Report only the number of lines in this material that include the string "keepdims".
*** Begin section ***
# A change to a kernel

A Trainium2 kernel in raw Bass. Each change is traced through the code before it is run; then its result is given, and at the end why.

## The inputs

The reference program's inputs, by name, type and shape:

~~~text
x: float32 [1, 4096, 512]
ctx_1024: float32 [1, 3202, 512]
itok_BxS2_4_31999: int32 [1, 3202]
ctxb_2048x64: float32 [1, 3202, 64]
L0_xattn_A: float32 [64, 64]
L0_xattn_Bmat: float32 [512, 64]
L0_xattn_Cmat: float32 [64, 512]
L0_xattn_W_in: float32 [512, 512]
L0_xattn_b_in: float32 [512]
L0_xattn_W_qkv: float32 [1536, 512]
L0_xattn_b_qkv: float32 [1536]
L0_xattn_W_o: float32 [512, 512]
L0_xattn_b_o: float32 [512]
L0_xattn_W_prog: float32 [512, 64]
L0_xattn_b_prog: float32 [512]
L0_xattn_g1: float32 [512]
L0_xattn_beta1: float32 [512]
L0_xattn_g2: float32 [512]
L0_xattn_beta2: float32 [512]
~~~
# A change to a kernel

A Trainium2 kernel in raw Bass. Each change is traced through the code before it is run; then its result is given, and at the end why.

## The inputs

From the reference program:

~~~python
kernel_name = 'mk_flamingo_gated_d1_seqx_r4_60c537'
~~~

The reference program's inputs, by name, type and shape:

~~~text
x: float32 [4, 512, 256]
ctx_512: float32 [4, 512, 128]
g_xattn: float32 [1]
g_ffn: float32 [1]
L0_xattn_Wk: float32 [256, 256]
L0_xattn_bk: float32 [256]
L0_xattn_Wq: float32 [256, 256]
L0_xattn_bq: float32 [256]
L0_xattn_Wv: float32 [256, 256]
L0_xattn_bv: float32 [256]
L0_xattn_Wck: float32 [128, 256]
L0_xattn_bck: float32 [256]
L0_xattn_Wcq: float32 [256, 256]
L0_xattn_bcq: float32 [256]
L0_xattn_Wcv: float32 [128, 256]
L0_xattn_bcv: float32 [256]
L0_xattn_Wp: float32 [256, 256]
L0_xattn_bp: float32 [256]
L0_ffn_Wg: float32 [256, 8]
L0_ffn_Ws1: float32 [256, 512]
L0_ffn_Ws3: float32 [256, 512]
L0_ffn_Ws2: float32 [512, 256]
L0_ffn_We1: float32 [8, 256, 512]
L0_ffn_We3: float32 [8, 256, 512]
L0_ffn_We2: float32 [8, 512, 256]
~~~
*** End section ***
*** Begin section ***
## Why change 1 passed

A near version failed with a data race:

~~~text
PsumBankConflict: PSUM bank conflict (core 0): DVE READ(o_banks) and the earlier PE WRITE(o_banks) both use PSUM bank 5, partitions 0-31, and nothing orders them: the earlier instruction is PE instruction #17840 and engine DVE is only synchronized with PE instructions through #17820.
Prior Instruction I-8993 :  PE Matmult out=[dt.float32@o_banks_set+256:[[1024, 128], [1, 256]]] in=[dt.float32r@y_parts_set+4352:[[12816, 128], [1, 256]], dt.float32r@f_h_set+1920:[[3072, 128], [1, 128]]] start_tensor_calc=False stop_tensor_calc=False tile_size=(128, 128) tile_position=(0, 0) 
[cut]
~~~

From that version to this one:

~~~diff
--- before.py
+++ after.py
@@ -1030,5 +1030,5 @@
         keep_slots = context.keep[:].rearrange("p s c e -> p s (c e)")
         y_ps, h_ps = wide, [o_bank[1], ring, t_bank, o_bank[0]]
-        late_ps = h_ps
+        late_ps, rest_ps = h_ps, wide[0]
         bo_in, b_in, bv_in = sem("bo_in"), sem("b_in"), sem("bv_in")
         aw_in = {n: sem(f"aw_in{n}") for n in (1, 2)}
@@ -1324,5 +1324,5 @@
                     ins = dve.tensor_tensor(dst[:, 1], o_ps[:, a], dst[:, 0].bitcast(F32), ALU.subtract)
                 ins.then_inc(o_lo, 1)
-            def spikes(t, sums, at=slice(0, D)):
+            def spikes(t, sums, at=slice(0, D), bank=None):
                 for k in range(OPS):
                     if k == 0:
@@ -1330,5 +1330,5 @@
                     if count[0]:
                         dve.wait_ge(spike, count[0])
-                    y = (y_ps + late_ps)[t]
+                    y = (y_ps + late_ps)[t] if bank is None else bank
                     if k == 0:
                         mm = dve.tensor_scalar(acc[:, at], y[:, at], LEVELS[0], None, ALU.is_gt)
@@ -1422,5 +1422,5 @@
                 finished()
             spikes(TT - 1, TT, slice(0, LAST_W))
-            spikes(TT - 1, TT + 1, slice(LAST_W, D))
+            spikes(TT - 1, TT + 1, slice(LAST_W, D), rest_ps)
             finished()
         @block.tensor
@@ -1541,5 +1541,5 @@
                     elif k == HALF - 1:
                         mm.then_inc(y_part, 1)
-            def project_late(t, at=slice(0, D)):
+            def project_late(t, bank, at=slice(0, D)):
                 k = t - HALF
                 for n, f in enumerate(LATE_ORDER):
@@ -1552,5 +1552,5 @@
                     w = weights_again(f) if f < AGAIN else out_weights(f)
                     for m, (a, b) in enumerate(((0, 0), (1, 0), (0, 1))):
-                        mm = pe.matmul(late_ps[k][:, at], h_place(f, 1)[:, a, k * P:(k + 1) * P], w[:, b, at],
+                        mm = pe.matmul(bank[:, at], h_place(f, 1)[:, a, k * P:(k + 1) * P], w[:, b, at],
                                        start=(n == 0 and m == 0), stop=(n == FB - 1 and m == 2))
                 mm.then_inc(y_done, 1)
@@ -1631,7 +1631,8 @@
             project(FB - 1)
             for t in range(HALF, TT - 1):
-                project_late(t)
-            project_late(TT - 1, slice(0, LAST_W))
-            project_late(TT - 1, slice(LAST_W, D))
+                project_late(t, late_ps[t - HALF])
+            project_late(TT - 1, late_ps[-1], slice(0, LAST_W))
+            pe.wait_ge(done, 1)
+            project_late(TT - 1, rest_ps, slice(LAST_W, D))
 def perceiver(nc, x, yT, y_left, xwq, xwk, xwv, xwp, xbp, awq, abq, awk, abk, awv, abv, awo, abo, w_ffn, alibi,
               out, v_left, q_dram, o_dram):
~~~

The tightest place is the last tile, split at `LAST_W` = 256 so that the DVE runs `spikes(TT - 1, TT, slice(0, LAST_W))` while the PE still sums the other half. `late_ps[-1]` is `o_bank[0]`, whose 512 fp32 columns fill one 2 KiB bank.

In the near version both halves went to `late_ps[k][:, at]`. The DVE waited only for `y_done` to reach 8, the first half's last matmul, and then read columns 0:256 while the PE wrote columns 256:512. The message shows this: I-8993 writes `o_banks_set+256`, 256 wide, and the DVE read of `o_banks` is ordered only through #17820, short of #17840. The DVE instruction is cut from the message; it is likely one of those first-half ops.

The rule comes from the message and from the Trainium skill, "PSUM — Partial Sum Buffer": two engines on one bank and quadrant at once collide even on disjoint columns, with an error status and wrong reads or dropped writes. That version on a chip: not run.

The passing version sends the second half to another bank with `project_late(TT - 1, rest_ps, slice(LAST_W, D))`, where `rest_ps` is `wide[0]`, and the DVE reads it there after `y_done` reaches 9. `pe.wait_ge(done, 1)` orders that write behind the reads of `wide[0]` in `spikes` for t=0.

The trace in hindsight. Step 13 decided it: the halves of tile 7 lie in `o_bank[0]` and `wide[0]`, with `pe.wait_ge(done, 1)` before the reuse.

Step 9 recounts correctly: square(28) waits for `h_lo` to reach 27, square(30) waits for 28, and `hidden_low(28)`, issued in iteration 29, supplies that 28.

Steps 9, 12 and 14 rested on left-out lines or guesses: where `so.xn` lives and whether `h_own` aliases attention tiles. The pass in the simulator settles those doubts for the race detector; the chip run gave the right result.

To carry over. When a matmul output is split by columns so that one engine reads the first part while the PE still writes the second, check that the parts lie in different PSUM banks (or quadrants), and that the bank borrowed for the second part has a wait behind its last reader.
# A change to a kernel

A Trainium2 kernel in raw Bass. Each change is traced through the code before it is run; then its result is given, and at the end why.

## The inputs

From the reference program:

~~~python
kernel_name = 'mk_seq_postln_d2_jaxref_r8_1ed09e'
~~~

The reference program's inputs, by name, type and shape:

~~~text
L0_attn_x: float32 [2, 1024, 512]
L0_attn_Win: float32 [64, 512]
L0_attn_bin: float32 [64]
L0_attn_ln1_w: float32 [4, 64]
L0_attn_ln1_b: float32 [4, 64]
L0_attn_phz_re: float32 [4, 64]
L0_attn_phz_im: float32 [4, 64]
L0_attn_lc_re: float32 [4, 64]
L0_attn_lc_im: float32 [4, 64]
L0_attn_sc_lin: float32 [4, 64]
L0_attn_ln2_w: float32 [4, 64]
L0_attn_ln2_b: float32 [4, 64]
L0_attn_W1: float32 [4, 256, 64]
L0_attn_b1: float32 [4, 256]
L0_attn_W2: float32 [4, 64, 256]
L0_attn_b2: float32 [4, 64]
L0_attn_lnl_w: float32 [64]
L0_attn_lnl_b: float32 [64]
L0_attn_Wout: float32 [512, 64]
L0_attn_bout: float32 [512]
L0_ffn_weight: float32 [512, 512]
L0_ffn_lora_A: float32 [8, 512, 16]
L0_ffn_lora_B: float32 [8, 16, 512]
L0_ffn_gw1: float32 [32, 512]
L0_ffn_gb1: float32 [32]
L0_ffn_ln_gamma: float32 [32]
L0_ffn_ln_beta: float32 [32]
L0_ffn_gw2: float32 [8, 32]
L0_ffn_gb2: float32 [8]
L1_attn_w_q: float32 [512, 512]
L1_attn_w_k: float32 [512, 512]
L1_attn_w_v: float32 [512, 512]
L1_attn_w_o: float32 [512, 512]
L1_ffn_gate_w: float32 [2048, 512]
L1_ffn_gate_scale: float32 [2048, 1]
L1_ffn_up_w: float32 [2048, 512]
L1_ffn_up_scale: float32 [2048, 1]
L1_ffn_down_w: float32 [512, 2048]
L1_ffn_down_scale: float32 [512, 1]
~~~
*** End section ***
*** Begin section ***
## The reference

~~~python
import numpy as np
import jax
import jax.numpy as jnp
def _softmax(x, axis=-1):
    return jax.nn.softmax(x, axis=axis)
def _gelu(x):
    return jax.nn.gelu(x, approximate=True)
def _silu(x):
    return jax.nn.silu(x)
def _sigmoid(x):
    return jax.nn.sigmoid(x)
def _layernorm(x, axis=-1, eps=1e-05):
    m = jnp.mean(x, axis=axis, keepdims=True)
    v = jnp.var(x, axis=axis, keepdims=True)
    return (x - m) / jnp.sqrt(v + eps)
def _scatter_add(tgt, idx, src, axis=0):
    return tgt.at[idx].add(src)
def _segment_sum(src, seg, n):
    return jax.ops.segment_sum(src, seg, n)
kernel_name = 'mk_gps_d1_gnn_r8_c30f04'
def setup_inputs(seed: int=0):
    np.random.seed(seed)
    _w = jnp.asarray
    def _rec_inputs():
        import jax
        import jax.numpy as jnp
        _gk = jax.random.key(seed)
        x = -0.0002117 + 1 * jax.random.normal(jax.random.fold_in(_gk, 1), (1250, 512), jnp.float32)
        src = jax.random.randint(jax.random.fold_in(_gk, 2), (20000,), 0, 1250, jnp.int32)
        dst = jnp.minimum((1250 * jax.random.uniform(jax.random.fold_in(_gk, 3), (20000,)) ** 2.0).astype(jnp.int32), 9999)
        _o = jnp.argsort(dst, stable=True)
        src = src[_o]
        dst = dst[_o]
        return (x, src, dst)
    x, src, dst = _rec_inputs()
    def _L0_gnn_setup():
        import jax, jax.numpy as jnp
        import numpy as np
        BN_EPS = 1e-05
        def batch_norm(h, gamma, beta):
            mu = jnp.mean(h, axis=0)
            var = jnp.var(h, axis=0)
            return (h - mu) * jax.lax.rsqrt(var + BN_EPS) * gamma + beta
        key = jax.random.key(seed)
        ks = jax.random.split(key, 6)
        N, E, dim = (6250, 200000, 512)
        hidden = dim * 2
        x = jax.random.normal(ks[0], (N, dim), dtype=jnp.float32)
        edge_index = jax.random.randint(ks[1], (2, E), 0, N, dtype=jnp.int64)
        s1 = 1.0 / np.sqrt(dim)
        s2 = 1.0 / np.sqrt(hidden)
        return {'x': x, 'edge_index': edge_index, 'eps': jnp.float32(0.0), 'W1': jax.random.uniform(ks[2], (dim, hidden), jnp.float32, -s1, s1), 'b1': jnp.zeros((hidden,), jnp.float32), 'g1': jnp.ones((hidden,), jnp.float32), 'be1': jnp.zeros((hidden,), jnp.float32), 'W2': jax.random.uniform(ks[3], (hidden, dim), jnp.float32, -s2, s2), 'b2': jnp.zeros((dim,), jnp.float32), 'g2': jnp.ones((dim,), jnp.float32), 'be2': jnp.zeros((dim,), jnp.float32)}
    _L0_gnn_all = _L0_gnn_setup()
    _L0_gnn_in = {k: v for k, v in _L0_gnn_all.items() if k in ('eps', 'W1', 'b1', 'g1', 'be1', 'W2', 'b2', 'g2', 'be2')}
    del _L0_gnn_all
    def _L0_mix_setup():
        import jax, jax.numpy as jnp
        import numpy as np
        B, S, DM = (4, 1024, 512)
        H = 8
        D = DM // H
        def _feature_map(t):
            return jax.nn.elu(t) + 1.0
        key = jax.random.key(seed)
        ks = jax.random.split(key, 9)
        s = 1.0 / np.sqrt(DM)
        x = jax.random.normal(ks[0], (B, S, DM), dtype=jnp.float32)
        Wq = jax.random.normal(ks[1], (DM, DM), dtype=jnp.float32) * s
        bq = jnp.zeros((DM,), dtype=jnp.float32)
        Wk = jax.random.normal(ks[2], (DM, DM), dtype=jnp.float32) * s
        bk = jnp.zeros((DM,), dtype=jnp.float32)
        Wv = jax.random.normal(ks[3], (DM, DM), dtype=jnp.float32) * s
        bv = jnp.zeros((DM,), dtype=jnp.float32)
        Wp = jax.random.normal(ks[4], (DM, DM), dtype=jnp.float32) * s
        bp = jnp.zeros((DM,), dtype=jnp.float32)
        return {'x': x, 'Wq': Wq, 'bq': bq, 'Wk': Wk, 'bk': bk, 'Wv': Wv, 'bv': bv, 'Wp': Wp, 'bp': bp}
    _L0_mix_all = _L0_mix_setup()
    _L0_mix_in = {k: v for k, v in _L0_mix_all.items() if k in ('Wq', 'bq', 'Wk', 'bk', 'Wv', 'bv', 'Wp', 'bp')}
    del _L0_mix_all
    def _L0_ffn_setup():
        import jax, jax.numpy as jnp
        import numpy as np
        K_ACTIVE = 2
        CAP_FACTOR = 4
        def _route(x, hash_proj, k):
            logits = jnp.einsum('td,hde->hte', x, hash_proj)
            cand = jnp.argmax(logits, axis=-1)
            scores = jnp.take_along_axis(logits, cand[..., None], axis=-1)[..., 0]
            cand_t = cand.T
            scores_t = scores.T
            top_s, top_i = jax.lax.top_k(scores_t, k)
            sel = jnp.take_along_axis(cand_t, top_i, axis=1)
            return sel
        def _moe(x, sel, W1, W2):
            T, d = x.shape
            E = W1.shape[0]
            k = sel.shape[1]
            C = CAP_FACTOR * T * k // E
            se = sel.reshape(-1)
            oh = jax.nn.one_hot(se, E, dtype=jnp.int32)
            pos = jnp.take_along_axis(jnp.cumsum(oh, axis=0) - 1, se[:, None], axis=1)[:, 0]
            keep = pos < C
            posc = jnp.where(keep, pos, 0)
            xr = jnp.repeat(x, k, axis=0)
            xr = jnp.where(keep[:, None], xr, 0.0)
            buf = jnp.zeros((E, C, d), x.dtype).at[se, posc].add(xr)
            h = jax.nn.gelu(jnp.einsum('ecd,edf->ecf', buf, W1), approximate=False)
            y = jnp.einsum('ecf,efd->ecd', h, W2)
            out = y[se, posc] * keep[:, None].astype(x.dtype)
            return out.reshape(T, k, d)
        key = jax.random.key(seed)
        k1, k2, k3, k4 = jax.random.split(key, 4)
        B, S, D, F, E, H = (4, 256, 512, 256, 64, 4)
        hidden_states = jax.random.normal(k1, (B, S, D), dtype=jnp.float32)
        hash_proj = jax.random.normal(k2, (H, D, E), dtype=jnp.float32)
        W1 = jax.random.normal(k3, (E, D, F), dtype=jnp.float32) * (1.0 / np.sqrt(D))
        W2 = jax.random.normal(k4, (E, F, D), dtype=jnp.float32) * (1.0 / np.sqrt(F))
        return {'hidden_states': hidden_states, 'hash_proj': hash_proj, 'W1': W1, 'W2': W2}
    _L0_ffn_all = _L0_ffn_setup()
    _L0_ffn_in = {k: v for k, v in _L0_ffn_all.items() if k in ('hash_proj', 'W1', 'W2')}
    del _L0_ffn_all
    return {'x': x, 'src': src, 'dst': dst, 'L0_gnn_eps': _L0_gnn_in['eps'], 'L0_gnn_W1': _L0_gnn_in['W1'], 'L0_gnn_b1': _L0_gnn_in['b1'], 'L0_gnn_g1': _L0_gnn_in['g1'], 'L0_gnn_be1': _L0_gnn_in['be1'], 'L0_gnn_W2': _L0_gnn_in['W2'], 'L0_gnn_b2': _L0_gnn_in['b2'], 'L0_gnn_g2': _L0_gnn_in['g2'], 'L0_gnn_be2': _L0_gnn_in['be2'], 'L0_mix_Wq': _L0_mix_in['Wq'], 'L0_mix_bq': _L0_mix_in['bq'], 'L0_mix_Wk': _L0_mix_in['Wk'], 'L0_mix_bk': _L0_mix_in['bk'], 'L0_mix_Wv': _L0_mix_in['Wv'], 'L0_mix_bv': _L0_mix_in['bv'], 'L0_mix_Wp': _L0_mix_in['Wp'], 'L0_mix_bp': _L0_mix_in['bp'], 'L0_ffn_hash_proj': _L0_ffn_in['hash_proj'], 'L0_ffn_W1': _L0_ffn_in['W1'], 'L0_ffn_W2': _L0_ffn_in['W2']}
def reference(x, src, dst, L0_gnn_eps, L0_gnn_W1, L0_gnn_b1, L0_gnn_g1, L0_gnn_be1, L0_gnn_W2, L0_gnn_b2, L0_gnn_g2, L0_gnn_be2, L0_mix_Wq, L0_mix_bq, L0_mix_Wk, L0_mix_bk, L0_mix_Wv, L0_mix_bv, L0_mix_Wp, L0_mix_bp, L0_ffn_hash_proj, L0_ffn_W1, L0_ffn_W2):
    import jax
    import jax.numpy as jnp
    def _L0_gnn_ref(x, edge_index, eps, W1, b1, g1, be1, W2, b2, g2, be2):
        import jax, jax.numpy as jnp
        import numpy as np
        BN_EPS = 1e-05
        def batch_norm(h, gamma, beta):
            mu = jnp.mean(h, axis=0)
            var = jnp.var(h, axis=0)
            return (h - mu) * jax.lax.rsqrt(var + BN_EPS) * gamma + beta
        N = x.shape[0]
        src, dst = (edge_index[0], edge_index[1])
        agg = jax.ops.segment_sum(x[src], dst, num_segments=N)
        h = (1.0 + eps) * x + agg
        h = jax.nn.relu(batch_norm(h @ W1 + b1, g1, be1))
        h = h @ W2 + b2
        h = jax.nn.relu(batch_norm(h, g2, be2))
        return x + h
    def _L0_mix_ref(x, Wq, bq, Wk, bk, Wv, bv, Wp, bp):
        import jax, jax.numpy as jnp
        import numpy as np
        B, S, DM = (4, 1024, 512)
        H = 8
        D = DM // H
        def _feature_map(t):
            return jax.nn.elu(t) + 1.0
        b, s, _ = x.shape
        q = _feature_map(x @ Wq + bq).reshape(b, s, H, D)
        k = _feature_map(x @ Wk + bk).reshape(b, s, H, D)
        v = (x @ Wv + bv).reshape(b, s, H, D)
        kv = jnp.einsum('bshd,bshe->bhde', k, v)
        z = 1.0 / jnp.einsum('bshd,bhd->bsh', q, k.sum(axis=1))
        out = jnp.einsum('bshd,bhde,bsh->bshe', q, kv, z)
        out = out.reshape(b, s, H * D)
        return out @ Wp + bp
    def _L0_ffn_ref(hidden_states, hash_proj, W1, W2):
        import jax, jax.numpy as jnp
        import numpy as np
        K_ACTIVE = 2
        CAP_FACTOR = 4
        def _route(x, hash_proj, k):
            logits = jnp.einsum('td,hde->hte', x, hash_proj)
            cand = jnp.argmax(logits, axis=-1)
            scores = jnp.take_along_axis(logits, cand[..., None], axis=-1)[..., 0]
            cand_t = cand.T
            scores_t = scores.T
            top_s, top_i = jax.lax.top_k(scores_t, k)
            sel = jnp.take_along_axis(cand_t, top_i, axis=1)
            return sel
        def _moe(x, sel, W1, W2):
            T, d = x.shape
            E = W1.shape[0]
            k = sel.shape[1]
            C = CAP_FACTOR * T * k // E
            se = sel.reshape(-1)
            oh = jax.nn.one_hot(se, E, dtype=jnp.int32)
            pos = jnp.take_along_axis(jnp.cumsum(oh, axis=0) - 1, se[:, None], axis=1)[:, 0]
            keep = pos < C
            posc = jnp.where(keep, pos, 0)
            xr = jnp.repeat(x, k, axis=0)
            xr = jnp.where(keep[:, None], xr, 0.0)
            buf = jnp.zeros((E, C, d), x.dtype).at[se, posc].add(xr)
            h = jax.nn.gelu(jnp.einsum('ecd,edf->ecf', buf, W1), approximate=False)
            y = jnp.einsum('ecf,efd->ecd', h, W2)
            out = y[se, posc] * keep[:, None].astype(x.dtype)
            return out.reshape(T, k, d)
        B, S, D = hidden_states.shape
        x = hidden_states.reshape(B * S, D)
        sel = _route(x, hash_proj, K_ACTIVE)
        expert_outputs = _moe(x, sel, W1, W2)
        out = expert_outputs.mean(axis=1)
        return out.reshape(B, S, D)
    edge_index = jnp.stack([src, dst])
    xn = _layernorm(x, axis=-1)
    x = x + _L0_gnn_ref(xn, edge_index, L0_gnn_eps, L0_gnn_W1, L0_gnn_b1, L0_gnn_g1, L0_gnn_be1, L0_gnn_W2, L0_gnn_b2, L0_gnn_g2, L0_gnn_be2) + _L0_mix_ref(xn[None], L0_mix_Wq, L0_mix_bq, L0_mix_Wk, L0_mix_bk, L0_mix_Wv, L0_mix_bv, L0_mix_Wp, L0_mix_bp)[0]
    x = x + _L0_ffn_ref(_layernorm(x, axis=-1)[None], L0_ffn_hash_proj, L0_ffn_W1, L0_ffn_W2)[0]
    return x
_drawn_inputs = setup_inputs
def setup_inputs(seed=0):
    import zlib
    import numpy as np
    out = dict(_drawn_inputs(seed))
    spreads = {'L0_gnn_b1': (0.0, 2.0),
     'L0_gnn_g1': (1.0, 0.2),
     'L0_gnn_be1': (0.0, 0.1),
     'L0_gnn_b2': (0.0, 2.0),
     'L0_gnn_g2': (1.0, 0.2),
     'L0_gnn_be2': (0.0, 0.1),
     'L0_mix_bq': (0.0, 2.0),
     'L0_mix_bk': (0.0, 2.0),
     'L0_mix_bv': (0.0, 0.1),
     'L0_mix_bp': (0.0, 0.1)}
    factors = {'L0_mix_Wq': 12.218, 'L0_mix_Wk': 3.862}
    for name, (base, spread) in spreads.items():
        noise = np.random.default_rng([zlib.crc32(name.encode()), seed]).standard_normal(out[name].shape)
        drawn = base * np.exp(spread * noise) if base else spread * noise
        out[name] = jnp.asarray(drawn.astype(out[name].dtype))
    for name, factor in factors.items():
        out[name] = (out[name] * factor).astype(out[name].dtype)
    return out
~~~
*** End section ***
:: Exercise response ::
2